What is needed
Print the lines of the data, starting with the first, up to and including the line where "### What does the change do?" appears.
*** Record set Section Begins ***
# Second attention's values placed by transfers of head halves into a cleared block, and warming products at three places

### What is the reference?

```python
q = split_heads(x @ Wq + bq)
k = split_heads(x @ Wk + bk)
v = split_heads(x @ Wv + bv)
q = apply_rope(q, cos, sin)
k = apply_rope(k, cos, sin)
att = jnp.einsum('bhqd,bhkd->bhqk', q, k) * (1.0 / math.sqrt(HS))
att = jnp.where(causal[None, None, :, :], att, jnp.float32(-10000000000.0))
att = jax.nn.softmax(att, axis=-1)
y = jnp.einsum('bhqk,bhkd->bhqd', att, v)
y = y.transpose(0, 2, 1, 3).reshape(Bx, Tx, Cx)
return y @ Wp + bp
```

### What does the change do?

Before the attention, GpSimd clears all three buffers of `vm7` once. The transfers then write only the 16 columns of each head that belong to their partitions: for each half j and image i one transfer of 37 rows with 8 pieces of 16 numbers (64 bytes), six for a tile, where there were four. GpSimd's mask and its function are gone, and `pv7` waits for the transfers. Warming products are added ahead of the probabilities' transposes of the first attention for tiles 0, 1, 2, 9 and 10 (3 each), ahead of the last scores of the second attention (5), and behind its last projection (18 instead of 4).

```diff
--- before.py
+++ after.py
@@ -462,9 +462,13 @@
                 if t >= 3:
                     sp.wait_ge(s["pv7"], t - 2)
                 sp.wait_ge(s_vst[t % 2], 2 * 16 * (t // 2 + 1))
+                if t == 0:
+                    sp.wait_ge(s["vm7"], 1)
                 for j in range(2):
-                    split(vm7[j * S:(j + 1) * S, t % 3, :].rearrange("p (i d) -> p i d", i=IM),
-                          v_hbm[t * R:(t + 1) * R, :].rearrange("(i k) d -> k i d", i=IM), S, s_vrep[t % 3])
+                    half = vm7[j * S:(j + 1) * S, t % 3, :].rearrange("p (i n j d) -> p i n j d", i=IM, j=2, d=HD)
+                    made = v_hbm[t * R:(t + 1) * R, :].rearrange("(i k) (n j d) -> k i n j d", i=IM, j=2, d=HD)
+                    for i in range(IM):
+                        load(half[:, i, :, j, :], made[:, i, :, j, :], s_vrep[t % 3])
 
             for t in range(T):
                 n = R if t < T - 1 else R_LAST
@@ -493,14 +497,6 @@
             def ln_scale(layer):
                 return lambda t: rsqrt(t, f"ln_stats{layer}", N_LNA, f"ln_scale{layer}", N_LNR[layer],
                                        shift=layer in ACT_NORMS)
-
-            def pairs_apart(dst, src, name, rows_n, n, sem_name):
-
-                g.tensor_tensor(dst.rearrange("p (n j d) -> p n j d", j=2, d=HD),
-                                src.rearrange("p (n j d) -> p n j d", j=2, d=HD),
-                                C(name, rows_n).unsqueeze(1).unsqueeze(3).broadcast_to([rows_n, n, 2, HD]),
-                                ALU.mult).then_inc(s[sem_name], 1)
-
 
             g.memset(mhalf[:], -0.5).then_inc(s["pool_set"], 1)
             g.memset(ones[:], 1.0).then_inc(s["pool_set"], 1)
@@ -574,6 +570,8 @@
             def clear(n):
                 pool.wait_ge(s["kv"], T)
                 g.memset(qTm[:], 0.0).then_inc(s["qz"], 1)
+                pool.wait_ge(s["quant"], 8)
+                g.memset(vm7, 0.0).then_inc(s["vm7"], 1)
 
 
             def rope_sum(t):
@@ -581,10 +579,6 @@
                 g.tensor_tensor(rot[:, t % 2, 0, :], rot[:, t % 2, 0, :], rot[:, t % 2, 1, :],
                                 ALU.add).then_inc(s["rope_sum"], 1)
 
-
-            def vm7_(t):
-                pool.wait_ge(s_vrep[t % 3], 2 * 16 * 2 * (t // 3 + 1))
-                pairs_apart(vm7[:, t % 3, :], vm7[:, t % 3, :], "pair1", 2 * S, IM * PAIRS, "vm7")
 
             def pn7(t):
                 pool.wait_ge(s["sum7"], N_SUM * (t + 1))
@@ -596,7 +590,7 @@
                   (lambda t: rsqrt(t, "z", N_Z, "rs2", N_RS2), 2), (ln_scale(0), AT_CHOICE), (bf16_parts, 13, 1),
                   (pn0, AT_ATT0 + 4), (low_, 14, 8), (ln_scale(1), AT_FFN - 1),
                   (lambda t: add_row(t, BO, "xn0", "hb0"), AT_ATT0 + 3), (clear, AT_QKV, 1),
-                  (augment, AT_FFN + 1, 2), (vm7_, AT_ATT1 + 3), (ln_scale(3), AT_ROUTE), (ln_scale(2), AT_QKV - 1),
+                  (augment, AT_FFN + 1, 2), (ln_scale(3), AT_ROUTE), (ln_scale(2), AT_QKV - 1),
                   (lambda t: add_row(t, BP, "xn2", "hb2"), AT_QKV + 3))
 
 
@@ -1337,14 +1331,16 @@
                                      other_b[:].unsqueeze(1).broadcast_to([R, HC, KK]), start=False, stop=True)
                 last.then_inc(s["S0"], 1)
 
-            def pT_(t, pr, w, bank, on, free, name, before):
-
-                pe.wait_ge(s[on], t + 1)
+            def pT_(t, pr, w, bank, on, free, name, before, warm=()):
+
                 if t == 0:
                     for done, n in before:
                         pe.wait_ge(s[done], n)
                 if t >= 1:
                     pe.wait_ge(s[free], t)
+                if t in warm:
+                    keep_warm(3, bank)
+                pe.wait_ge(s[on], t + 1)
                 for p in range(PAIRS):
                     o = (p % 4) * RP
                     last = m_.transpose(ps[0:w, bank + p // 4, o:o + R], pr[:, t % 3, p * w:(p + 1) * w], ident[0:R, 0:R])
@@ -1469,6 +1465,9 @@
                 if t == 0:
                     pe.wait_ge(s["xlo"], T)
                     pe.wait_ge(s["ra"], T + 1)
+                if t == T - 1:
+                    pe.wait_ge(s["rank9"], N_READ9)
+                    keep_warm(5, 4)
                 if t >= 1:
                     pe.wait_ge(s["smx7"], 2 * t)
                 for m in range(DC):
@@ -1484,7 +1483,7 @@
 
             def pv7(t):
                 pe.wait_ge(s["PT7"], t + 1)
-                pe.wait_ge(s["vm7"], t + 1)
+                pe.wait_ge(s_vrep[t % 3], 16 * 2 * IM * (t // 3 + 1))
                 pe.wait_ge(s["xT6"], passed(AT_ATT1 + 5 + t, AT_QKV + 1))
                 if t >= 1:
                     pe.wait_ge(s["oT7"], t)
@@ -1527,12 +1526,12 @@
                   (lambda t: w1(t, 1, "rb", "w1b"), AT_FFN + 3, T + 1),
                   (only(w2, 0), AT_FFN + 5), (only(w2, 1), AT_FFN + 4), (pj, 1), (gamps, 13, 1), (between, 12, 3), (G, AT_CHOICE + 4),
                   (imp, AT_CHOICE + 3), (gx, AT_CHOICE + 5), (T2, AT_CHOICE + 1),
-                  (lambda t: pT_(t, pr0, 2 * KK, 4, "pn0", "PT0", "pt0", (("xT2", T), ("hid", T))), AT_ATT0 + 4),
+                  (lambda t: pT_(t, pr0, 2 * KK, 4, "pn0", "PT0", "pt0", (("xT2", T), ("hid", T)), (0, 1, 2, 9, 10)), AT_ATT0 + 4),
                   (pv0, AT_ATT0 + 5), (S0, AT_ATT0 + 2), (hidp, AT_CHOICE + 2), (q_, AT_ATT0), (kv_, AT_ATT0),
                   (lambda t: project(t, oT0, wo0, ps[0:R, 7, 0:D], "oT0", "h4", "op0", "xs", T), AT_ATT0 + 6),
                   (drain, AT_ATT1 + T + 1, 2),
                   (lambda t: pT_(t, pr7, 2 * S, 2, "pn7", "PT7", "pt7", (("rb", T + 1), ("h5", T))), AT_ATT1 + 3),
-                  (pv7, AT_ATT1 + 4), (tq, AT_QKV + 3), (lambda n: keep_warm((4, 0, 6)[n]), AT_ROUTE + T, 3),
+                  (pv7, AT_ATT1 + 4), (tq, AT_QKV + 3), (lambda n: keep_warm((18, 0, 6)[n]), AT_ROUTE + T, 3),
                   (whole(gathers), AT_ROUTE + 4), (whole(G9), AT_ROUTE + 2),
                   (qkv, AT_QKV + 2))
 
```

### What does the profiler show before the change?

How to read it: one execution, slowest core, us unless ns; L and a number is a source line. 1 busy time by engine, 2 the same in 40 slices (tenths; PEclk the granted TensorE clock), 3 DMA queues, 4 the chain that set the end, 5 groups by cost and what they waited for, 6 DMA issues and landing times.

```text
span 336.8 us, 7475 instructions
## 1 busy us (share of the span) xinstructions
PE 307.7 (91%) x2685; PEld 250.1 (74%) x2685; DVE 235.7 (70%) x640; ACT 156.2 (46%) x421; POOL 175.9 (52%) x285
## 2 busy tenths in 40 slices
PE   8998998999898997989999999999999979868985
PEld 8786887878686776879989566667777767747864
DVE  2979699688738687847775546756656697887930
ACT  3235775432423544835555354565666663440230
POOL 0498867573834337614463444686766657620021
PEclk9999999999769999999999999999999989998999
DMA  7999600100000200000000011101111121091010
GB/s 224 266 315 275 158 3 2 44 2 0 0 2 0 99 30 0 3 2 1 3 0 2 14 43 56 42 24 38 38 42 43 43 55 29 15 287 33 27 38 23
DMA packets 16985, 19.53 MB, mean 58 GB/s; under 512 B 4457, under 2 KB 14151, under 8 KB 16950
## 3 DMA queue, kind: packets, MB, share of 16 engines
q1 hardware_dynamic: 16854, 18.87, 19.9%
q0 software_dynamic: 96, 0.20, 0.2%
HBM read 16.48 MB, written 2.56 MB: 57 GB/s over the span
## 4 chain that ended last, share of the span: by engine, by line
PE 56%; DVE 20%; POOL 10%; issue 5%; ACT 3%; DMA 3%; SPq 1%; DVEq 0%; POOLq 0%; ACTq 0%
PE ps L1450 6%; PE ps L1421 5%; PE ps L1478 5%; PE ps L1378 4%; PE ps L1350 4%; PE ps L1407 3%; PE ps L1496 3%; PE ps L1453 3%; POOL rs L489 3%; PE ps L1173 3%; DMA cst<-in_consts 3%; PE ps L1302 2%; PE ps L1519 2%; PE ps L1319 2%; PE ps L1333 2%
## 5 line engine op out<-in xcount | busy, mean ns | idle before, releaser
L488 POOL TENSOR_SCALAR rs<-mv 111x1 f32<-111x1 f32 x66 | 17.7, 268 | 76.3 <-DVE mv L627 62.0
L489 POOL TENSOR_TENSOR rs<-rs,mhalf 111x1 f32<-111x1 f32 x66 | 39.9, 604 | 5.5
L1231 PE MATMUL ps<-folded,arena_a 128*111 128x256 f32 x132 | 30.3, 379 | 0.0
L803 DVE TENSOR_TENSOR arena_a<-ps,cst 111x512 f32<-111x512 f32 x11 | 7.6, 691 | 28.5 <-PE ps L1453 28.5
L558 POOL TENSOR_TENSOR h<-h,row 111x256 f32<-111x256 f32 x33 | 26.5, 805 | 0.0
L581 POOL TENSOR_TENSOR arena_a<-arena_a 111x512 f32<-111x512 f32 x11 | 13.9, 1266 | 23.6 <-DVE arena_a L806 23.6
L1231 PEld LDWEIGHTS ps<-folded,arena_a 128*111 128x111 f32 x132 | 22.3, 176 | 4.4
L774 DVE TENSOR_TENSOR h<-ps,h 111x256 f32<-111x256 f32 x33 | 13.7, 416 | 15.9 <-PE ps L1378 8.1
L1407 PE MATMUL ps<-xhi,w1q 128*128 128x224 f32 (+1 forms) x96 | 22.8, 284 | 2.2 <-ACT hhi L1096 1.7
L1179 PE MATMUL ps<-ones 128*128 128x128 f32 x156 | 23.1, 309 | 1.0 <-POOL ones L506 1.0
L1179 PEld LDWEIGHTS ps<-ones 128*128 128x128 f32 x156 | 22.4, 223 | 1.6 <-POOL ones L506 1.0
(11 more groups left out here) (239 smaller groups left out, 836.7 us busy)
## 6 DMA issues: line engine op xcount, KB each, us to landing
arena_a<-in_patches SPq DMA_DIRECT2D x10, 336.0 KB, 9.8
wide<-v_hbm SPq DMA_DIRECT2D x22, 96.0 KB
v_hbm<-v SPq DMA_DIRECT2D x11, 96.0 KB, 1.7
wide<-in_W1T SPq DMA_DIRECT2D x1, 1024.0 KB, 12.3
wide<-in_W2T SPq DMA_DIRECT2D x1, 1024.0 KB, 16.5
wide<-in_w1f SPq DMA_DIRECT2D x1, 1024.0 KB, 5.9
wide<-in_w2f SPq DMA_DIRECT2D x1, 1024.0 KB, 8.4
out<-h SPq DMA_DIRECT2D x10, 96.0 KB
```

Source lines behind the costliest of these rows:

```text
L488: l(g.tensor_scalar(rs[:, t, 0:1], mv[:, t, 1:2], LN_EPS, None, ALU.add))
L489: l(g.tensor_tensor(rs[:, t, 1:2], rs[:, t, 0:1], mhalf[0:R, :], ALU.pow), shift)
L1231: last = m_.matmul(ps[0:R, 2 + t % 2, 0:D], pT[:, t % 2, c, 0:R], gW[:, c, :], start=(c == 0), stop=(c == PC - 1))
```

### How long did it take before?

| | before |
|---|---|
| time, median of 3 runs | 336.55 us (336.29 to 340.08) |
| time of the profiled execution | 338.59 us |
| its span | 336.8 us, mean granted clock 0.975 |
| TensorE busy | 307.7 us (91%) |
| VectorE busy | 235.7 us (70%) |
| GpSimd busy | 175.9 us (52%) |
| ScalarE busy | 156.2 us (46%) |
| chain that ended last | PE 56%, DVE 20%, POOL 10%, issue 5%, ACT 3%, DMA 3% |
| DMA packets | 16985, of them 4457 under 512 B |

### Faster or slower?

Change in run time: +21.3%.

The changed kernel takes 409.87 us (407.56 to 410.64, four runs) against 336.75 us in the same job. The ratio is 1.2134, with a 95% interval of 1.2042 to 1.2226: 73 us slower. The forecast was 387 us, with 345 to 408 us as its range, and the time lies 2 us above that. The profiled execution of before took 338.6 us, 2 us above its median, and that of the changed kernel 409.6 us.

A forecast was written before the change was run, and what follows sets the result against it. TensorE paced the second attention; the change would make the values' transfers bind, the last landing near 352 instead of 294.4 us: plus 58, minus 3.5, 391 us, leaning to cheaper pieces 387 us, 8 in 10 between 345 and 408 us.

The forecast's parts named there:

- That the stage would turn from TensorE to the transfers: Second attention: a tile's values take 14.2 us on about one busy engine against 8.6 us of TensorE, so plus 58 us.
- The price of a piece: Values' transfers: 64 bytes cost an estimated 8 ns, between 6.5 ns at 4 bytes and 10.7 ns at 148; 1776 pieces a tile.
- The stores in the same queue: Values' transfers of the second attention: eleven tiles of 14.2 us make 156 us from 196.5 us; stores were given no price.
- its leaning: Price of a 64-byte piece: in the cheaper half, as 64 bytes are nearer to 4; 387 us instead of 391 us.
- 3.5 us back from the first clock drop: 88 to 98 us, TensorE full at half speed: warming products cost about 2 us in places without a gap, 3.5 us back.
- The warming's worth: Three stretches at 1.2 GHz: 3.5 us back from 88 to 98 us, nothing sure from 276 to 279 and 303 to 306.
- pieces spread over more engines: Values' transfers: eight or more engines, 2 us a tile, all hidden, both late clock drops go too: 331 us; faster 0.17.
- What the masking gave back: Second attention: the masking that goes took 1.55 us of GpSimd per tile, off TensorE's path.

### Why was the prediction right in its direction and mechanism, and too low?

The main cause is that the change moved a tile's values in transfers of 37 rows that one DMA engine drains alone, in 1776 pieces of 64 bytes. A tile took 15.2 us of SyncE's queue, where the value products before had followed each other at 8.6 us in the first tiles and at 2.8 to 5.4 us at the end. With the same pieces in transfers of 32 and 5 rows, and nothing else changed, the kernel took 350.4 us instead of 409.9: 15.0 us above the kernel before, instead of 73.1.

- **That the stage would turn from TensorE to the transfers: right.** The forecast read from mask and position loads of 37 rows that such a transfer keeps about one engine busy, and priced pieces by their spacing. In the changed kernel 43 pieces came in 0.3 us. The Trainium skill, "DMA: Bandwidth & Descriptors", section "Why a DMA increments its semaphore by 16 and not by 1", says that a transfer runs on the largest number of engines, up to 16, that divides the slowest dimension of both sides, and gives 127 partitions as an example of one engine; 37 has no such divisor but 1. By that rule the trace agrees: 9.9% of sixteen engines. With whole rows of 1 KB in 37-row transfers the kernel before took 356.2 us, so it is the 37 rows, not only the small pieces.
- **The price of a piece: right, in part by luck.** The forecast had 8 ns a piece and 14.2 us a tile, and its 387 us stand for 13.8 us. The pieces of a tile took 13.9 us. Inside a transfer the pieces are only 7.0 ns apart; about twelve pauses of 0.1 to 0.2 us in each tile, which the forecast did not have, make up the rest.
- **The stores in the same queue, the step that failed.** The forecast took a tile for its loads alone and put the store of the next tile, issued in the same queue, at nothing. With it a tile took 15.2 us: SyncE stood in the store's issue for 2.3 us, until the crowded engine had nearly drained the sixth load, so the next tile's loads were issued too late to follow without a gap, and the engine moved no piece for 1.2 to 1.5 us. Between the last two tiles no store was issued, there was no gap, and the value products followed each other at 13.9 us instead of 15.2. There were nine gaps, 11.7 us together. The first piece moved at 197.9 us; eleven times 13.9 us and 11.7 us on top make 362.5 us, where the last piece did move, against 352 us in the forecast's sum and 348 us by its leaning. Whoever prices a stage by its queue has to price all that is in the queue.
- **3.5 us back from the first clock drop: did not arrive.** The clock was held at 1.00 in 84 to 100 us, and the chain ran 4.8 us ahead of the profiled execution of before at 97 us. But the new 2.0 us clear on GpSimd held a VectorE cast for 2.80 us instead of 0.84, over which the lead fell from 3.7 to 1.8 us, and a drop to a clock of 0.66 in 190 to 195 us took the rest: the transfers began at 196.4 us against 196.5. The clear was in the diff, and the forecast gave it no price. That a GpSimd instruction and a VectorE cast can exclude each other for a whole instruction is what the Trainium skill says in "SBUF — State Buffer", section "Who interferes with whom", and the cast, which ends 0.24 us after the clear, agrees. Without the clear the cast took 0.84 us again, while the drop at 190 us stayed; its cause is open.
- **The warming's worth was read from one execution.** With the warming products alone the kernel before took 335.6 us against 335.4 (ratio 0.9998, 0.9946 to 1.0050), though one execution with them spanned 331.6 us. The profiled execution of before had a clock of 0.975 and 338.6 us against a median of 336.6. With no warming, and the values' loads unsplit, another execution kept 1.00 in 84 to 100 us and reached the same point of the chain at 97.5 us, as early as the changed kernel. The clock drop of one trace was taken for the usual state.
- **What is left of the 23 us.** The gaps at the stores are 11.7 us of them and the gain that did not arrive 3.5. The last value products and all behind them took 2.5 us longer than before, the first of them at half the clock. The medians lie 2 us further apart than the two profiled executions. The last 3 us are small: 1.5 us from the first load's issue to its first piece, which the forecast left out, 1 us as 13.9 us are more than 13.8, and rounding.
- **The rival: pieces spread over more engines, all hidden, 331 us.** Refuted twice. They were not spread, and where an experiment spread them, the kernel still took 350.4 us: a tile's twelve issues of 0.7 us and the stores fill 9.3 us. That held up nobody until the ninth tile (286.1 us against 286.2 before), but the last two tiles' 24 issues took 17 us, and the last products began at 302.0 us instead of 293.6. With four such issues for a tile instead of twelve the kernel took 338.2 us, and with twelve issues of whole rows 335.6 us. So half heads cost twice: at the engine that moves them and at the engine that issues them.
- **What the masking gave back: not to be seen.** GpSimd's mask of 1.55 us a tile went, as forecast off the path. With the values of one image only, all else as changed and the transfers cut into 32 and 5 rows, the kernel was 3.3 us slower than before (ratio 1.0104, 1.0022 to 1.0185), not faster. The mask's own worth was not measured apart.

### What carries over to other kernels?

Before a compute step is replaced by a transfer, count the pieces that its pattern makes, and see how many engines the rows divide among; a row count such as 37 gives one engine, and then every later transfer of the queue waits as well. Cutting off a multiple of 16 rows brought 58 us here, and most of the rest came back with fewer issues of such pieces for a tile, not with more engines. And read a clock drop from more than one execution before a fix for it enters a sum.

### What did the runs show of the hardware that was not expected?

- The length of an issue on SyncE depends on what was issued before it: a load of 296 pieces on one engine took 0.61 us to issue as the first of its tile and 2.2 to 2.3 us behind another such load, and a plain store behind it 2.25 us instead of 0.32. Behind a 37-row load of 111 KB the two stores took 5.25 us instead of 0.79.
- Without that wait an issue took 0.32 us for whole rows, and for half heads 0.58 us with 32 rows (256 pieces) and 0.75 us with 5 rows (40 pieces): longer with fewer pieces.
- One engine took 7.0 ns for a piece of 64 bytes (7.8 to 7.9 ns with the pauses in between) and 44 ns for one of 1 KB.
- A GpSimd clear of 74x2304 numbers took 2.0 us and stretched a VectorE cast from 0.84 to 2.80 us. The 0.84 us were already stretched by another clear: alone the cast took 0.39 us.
*** Record set Section Ends ***
Response
# Second attention's values placed by transfers of head halves into a cleared block, and warming products at three places

### What is the reference?

```python
q = split_heads(x @ Wq + bq)
k = split_heads(x @ Wk + bk)
v = split_heads(x @ Wv + bv)
q = apply_rope(q, cos, sin)
k = apply_rope(k, cos, sin)
att = jnp.einsum('bhqd,bhkd->bhqk', q, k) * (1.0 / math.sqrt(HS))
att = jnp.where(causal[None, None, :, :], att, jnp.float32(-10000000000.0))
att = jax.nn.softmax(att, axis=-1)
y = jnp.einsum('bhqk,bhkd->bhqd', att, v)
y = y.transpose(0, 2, 1, 3).reshape(Bx, Tx, Cx)
return y @ Wp + bp
```

### What does the change do?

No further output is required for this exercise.